What is required: Every line below that contains "stop" is to be copied.
※
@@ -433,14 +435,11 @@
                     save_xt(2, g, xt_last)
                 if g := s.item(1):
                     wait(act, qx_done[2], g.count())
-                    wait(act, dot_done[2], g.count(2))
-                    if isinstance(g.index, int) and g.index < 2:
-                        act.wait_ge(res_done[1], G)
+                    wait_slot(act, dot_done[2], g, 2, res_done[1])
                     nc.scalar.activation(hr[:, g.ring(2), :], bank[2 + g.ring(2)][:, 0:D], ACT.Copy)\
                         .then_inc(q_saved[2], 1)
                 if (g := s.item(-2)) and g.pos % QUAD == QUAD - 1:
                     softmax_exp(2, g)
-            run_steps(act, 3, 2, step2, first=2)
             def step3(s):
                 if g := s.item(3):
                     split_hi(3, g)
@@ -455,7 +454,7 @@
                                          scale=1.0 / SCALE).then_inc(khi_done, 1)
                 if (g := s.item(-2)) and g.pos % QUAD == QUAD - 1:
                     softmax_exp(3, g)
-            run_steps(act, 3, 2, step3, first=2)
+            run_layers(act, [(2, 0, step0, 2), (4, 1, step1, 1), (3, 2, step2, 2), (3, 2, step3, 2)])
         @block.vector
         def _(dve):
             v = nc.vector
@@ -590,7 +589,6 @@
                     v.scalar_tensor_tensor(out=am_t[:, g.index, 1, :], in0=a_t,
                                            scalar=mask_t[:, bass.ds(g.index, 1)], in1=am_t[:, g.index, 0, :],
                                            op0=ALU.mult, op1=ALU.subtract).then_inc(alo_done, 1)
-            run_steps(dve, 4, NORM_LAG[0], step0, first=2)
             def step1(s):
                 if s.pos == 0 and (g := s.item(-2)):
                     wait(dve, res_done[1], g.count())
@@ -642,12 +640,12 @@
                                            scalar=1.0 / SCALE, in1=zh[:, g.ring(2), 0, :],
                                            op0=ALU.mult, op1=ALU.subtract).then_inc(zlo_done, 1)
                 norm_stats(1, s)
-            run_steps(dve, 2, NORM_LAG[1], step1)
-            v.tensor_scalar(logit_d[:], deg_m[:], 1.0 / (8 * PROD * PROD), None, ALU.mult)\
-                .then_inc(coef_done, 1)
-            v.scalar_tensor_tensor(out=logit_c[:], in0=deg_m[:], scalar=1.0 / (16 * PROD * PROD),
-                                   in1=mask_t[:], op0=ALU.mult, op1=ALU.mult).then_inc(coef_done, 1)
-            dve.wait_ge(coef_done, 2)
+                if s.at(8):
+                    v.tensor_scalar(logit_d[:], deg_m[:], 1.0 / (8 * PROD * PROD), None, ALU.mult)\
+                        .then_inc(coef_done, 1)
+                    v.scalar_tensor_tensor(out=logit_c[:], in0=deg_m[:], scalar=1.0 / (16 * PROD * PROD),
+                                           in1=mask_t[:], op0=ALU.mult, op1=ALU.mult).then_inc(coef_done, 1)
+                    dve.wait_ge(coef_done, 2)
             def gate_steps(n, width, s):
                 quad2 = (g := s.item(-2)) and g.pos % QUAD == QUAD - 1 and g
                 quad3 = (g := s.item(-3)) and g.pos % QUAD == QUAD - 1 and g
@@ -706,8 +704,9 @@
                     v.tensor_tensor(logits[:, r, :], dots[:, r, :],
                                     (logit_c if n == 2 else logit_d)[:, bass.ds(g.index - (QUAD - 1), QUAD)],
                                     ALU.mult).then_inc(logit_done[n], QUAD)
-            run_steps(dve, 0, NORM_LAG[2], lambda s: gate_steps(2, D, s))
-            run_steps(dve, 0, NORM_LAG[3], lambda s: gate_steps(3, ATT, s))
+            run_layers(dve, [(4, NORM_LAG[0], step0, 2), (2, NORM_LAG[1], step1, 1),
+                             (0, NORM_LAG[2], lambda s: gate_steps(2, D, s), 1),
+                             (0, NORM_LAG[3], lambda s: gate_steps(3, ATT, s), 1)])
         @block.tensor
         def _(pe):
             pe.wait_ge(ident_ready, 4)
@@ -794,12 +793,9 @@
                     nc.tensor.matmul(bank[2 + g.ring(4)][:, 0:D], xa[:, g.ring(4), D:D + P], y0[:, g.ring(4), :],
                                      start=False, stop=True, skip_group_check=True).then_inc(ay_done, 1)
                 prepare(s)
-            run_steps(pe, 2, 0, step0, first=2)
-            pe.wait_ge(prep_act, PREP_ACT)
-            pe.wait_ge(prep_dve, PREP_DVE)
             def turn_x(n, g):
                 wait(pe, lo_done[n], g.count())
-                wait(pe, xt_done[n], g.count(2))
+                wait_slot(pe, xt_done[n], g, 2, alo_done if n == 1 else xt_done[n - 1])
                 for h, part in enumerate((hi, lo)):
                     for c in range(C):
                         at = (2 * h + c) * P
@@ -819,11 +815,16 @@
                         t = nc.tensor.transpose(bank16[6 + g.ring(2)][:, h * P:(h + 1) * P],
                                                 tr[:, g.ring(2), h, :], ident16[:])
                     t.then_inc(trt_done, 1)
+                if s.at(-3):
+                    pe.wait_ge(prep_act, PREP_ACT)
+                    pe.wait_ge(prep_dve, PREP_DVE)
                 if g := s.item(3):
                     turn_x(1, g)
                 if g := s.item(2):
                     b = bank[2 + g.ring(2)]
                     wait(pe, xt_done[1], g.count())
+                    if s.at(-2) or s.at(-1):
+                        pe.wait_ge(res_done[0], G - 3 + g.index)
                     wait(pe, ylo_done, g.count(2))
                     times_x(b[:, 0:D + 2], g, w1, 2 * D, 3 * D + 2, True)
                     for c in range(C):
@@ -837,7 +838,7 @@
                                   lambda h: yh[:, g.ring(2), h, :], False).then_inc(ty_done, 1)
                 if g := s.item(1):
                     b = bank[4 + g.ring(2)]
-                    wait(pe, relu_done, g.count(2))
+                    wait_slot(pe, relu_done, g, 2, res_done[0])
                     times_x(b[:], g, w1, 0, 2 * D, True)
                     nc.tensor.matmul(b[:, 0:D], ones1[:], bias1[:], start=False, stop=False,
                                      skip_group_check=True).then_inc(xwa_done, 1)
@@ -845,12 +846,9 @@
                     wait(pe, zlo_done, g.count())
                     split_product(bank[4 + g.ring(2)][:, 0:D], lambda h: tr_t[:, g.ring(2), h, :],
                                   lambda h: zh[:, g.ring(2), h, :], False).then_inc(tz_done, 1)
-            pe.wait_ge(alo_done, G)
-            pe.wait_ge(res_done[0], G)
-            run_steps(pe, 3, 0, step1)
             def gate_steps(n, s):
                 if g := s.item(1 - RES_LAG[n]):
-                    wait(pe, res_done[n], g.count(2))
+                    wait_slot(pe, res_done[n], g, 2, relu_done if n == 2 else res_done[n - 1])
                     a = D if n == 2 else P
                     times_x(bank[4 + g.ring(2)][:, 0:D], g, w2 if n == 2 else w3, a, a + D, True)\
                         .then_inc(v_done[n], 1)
※
Result below:
                                      start=False, stop=True, skip_group_check=True).then_inc(ay_done, 1)
                     nc.tensor.matmul(b[:, 0:D], ones1[:], bias1[:], start=False, stop=False,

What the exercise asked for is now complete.